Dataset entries
§

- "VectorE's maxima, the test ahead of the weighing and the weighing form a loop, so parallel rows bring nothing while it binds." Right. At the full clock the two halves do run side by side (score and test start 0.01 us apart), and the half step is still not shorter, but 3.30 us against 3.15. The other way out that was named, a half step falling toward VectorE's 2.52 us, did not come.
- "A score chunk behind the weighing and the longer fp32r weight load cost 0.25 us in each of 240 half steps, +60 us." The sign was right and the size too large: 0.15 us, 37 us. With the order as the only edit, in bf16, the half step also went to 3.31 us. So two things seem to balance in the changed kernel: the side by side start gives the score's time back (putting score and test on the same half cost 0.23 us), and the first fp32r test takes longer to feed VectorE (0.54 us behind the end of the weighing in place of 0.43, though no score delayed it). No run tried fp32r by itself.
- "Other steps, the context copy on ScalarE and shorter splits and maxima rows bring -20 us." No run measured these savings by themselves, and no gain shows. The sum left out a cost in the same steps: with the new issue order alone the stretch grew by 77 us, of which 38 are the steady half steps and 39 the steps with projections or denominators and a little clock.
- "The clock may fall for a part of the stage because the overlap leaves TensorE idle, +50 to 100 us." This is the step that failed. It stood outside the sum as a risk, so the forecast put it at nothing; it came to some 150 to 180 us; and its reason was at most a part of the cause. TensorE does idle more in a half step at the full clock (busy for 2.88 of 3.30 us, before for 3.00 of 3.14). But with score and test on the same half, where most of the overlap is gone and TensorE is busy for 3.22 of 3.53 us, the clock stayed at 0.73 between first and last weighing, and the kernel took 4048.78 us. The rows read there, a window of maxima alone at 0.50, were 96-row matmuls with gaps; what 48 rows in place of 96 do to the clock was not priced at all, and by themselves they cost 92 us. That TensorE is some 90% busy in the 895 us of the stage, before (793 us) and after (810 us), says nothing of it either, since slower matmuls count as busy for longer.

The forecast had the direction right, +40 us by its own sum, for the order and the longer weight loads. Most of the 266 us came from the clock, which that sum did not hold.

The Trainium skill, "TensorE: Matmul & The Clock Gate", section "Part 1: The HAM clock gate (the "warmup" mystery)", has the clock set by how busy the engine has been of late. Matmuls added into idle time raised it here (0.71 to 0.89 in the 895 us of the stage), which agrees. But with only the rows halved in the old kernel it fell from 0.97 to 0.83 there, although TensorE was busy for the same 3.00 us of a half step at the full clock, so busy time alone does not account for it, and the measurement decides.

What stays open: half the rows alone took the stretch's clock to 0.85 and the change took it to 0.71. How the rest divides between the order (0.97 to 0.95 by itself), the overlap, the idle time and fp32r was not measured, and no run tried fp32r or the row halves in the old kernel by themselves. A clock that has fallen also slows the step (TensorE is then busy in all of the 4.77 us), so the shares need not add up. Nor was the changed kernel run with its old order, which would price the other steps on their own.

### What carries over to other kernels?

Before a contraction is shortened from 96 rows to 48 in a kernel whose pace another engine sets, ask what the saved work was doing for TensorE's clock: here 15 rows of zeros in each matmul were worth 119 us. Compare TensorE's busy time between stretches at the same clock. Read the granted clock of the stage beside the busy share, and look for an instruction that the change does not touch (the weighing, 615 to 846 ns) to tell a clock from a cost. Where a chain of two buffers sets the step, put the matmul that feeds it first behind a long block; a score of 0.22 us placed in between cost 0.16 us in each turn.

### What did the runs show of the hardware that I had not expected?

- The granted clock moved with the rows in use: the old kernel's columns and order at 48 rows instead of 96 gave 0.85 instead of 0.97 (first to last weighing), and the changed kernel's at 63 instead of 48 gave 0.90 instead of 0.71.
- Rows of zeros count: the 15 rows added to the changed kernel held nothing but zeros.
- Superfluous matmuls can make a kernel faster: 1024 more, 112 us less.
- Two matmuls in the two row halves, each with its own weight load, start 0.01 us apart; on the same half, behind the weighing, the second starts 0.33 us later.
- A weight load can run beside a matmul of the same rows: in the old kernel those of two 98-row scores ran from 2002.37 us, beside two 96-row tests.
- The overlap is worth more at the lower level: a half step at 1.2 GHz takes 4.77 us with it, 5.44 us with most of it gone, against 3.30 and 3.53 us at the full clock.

§

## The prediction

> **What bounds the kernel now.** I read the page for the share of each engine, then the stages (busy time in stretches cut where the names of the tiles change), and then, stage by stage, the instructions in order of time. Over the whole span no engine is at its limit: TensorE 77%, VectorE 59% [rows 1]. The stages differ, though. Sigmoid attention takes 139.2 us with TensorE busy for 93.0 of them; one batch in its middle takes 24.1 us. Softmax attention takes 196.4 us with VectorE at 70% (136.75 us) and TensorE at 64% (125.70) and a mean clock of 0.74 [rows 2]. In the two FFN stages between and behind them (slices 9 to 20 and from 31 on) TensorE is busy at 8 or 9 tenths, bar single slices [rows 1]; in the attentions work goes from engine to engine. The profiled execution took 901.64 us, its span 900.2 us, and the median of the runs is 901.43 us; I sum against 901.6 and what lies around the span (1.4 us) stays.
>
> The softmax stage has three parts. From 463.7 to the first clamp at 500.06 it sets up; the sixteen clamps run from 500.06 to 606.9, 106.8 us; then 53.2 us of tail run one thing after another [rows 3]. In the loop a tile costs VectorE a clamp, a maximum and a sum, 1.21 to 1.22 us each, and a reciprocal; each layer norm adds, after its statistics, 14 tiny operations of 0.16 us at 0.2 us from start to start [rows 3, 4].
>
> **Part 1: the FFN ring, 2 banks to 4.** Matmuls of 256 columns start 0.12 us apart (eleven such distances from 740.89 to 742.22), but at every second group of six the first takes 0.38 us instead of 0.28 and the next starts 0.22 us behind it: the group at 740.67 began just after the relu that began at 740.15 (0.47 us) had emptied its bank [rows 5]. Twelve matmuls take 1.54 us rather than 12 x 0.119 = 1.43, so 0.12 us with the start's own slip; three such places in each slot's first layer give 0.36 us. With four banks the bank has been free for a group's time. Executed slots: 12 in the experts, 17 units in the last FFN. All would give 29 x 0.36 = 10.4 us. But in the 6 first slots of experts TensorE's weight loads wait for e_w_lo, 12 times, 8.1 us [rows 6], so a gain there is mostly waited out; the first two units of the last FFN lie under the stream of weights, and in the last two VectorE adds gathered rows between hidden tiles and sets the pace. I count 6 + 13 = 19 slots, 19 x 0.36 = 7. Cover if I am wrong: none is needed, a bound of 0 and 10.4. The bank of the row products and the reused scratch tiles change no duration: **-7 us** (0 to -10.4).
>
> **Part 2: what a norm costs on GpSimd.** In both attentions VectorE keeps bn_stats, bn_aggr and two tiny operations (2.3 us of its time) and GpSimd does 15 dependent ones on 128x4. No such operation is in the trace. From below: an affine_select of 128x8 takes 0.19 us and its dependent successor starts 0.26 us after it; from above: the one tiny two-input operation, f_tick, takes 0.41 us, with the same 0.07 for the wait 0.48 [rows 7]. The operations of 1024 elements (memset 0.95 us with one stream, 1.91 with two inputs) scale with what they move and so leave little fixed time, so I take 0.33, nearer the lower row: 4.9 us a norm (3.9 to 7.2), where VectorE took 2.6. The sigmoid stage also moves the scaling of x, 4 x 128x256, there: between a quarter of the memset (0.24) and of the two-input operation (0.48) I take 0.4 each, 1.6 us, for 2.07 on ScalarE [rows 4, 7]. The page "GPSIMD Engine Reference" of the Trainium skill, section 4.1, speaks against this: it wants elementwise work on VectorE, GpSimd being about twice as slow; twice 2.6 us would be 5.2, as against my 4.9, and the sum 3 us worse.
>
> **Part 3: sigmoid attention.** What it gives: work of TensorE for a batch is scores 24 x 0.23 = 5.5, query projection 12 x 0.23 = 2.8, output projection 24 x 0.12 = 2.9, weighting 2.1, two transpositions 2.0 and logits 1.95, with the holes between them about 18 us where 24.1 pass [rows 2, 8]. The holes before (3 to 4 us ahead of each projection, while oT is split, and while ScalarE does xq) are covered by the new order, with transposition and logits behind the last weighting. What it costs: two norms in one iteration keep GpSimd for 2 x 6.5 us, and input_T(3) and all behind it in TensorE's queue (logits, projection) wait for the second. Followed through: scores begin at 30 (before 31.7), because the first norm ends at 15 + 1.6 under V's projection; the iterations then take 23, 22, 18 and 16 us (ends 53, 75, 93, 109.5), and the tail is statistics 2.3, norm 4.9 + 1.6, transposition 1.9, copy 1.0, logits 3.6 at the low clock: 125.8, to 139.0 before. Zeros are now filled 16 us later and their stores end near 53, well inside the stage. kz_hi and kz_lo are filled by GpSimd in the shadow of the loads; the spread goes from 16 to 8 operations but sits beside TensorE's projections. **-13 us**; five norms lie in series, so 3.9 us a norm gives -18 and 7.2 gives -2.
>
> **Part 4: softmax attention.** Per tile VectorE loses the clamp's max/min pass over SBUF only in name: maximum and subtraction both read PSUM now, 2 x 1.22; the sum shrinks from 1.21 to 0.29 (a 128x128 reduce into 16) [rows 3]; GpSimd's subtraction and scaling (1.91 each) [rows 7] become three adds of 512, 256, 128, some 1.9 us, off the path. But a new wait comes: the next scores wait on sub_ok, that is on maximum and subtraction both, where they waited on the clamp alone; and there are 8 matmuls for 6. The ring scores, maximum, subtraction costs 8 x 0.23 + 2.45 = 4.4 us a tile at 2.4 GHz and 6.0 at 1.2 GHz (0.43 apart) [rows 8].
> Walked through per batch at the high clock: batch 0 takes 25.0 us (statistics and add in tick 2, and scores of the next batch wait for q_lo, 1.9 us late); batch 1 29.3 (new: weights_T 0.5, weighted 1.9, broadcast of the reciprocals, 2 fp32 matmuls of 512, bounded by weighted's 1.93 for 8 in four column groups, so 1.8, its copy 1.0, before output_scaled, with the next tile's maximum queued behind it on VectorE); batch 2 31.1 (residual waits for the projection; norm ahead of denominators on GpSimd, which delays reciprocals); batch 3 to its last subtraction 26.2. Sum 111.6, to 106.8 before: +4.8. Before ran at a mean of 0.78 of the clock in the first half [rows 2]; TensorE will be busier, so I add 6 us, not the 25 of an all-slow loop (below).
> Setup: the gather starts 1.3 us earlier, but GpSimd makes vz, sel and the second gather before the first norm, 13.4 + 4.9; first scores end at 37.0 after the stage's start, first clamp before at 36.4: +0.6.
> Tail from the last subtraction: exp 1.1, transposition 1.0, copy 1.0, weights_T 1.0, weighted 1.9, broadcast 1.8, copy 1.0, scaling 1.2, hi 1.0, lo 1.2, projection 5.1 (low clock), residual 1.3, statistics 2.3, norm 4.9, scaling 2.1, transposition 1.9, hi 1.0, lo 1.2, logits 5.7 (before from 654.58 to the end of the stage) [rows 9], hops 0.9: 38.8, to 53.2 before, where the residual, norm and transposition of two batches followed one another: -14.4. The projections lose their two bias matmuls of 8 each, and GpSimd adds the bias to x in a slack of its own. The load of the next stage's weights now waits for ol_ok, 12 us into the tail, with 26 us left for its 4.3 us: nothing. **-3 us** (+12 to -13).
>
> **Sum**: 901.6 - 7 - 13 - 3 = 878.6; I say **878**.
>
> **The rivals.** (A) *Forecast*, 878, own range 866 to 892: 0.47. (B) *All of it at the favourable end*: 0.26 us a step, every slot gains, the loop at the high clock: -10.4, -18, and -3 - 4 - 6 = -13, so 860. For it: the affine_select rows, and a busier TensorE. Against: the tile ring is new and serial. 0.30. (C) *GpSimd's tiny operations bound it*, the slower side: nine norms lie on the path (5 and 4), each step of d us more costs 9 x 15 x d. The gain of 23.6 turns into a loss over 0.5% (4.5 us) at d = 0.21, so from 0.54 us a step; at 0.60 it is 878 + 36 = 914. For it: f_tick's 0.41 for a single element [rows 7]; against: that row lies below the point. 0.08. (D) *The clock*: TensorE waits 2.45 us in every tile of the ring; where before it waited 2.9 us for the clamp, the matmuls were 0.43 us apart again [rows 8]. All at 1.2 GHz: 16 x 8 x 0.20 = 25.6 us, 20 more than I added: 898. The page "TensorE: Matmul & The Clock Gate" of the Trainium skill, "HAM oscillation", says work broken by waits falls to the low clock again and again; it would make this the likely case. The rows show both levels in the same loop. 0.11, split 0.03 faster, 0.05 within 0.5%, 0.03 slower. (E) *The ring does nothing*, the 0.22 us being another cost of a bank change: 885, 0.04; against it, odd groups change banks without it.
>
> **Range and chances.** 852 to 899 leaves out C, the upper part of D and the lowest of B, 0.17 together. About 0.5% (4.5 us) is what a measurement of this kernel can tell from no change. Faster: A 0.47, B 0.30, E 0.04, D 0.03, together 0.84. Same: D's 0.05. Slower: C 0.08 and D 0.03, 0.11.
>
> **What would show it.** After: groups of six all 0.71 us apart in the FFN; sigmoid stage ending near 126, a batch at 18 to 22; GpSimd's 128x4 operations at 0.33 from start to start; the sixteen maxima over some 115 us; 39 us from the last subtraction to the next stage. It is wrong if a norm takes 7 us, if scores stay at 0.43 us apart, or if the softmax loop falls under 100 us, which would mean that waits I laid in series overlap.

§

**Task requirements:** From the entries above, collect every line with the string "granted" in it.

**Exercise solution:**
Before a contraction is shortened from 96 rows to 48 in a kernel whose pace another engine sets, ask what the saved work was doing for TensorE's clock: here 15 rows of zeros in each matmul were worth 119 us. Compare TensorE's busy time between stretches at the same clock. Read the granted clock of the stage beside the busy share, and look for an instruction that the change does not touch (the weighing, 615 to 846 ns) to tell a clock from a cost. Where a chain of two buffers sets the step, put the matmul that feeds it first behind a long block; a score of 0.22 us placed in between cost 0.16 us in each turn.
- The granted clock moved with the rows in use: the old kernel's columns and order at 48 rows instead of 96 gave 0.85 instead of 0.97 (first to last weighing), and the changed kernel's at 63 instead of 48 gave 0.90 instead of 0.71.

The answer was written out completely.